H was distracted and cranky for the first 40-50 minutes of the evening. It took about 45-60 minutes to begin loosening him up.

I had a bouquet of long-stemmed copper colored roses on the dining room table for him to see when he arrived. He didn’t comment. Don’t know if he noticed.

Topics of conversation:

His mom, who moved out of her home 1 ˝ weeks ago has had several episodes in which she demanded to move home to her old house. Understandable but nerve-wracking for him, I’m sure.

I had visited his mother earlier that week with my cat in tow. H said that his mother really enjoyed the visit from us.
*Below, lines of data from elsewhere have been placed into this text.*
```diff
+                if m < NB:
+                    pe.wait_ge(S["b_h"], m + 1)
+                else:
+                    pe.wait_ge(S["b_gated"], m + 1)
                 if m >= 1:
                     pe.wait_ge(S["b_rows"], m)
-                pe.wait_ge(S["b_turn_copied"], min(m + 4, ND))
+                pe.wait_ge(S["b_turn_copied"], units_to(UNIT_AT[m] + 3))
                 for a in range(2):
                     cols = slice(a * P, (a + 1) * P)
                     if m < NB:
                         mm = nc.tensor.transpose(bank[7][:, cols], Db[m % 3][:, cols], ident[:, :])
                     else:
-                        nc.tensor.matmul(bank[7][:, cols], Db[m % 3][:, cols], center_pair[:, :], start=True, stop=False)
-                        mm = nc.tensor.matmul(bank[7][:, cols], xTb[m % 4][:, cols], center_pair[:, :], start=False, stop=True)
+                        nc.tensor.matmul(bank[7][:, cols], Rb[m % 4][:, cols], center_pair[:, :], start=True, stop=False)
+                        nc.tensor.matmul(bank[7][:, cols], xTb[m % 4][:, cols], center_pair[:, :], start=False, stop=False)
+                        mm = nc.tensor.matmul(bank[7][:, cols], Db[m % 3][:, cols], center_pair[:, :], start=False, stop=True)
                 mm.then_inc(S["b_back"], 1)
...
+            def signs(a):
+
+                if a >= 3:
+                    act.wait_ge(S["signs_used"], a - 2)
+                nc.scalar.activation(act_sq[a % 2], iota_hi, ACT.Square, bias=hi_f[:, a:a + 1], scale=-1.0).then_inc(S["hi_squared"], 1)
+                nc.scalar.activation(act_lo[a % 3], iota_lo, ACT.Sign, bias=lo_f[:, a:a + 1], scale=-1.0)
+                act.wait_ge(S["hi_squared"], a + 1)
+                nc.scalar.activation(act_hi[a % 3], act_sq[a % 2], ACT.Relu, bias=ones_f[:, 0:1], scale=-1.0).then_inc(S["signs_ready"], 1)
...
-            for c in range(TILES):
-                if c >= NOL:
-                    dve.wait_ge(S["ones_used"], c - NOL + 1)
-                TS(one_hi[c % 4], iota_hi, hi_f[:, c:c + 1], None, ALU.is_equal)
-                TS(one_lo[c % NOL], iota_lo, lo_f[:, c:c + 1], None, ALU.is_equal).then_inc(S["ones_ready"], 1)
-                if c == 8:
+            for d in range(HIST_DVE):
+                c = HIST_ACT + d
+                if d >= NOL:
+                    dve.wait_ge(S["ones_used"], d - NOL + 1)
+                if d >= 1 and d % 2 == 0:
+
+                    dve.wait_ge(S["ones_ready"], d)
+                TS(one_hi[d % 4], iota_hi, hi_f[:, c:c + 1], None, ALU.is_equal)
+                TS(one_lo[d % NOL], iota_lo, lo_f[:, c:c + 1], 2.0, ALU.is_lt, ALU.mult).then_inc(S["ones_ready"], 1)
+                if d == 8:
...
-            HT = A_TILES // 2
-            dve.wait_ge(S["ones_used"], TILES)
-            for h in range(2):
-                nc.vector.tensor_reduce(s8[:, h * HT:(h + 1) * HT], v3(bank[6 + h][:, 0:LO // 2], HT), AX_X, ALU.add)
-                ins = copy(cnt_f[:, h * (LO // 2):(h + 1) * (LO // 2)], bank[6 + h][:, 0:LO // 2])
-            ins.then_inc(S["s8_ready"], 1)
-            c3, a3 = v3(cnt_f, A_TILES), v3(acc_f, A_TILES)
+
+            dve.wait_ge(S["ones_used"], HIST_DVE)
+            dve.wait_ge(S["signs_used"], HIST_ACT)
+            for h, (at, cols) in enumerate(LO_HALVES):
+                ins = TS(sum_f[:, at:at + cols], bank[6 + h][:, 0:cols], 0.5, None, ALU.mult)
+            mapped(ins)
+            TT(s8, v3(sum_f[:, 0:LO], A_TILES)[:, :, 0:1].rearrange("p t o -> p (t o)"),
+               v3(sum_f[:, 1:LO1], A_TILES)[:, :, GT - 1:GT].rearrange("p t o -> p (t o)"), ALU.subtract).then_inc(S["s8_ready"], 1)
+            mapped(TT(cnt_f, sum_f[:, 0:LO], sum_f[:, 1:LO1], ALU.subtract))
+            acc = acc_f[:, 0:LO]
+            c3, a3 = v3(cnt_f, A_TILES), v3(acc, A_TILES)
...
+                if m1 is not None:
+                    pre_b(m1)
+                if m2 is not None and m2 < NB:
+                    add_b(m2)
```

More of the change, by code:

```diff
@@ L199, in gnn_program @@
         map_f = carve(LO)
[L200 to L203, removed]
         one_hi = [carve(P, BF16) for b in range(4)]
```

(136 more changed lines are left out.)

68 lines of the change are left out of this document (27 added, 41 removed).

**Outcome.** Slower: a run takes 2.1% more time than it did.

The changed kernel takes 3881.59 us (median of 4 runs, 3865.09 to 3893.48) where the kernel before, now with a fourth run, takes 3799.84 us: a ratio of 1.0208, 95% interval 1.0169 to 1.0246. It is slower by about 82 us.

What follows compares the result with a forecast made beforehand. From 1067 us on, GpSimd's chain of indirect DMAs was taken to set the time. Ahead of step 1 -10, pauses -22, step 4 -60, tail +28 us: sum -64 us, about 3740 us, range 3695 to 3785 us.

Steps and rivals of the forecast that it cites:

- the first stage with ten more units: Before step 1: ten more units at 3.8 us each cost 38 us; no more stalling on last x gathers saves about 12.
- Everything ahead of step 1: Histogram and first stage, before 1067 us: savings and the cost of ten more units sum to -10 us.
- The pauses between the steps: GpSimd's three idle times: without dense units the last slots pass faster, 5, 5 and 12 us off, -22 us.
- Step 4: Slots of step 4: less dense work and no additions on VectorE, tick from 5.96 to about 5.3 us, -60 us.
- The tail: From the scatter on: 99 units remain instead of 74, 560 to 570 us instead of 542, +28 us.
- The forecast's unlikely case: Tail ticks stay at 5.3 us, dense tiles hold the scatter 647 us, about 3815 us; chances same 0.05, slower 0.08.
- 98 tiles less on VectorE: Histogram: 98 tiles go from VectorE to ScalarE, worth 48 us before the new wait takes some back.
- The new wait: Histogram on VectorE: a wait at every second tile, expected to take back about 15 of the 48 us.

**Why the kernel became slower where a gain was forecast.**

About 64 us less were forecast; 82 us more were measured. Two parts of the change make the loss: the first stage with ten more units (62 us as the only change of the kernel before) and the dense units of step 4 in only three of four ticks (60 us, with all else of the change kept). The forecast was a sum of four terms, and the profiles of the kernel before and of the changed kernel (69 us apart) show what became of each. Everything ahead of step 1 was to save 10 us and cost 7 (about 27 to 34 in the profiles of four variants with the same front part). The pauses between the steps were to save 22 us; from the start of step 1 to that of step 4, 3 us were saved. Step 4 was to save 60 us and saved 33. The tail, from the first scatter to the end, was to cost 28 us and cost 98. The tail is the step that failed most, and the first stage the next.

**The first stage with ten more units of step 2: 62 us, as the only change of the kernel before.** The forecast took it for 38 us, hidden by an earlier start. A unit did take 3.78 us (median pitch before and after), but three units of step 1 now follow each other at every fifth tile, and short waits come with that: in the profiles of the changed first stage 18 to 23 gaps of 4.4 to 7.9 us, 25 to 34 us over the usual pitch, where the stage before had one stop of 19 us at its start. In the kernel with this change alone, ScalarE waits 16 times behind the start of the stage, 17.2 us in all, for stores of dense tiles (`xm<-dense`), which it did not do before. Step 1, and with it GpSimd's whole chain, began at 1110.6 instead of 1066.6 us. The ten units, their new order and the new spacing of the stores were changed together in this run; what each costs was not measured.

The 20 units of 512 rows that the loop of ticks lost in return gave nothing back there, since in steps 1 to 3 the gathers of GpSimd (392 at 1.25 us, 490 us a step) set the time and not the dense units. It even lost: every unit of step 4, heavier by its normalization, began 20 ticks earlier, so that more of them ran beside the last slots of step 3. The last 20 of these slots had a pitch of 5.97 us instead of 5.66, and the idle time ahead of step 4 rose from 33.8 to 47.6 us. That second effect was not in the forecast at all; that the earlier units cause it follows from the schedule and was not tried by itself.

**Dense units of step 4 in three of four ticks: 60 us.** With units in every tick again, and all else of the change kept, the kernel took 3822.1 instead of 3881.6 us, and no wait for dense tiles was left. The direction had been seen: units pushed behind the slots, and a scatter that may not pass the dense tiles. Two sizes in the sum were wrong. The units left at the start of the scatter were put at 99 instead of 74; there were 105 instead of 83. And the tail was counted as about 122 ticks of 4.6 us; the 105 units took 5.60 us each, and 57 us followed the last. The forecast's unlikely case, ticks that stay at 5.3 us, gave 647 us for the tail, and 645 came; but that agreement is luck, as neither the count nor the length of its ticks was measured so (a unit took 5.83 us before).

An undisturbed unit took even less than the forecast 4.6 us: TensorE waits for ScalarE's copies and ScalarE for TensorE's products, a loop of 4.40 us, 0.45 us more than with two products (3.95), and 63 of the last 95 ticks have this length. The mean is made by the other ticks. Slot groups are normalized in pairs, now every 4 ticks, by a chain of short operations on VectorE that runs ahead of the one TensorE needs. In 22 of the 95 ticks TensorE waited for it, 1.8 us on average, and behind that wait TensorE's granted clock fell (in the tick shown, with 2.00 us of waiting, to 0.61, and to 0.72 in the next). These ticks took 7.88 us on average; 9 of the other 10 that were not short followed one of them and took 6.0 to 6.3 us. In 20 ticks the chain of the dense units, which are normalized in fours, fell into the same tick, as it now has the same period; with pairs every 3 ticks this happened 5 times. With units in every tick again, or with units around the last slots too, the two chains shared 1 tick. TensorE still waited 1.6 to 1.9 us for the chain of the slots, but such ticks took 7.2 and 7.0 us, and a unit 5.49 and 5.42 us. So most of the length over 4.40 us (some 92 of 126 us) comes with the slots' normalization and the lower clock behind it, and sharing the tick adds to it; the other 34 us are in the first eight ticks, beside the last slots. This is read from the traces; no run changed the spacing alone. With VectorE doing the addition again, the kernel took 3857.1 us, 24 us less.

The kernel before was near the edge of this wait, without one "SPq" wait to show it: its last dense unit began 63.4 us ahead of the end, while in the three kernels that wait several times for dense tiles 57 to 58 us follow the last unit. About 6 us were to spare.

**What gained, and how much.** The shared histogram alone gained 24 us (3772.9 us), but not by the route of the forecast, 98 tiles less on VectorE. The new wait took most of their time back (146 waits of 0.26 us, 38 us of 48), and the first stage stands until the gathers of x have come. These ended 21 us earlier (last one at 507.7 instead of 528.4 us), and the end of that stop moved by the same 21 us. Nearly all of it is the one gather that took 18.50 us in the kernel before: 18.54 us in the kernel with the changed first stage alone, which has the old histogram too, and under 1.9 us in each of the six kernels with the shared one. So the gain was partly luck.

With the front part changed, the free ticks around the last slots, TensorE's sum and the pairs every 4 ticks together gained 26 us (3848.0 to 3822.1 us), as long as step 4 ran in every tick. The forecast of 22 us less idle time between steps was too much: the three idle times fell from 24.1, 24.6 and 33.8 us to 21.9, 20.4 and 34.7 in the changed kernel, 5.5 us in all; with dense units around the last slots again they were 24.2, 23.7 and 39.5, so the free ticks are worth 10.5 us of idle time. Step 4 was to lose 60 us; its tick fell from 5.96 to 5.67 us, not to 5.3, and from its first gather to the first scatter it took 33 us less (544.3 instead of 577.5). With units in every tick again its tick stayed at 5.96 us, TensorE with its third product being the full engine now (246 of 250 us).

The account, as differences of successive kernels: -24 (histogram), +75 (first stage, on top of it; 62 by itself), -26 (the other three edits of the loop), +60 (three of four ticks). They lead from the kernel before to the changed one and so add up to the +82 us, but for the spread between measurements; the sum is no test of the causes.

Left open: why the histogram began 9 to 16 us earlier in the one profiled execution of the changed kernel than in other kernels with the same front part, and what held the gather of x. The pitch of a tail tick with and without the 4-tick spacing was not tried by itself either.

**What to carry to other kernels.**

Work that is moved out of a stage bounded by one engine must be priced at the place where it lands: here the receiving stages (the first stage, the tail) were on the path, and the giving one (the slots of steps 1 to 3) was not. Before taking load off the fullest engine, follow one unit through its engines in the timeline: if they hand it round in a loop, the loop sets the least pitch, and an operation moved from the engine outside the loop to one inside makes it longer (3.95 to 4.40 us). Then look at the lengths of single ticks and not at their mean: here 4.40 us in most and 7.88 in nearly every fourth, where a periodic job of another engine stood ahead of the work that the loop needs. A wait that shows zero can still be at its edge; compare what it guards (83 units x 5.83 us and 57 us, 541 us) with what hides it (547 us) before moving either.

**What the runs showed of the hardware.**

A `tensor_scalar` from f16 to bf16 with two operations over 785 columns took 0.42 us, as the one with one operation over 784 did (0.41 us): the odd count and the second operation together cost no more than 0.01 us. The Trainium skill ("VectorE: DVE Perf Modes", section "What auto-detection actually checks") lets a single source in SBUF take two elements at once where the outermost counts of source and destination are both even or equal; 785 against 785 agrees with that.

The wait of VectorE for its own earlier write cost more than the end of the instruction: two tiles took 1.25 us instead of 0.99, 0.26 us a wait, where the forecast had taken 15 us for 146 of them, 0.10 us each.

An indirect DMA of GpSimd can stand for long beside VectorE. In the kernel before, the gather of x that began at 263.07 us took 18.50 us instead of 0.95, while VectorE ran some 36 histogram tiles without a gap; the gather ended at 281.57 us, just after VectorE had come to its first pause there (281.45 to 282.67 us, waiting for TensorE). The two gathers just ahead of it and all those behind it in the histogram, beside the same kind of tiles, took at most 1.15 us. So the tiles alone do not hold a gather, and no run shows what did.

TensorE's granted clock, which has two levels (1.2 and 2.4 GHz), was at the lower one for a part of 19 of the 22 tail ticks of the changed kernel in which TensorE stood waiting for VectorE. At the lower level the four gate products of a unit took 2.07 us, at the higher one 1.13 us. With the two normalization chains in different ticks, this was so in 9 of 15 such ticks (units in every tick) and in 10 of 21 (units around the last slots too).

He said “She can’t remember much but she told me all about cat’s visit…..how cat had a really cool cat carrier (I showed him her new cat carrier: faux black leather with white cat cartoons on the side and lined with fake leopard fur). He laughed and said “Mom wants one of those.”

Touched on how my work ethic is something that I learned in my family of origin. That it took the seismic shift caused by his departure to shake me out of this pattern, and that I was very happy that that happened because I’m much happier in my life now.

H at one point said he thought he had been so busy with work for the past year (in this regard our roles have completely reversed----I play and he works all the time now) because of God. When I questioned him about what he meant he inferred that he thought God had made him so busy to show him why I had worked so much when we were together.
Me: “You don’t really think that I took your mojo, do you?”
H: “No, I don’t think that you are responsible for my work schedule.”
Me: “You’re the president, the big boss. You call the shots. You are in control. You can make your schedule whatever you want.”
H: Shrugged shoulders.


I talked about how my clinic work is great because I don’t do the boring stuff, I deal with very interesting psych issues that patients have, but I have very little “on call” time. Said I chose my profession because I was married to a med student when I made the decision. I thought that if I became a doctor I would be “on call” for the rest of my life. I didn’t want that (I said that largely because I knew OW was a doctor). He looked very interested and said that my work sounded very interesting.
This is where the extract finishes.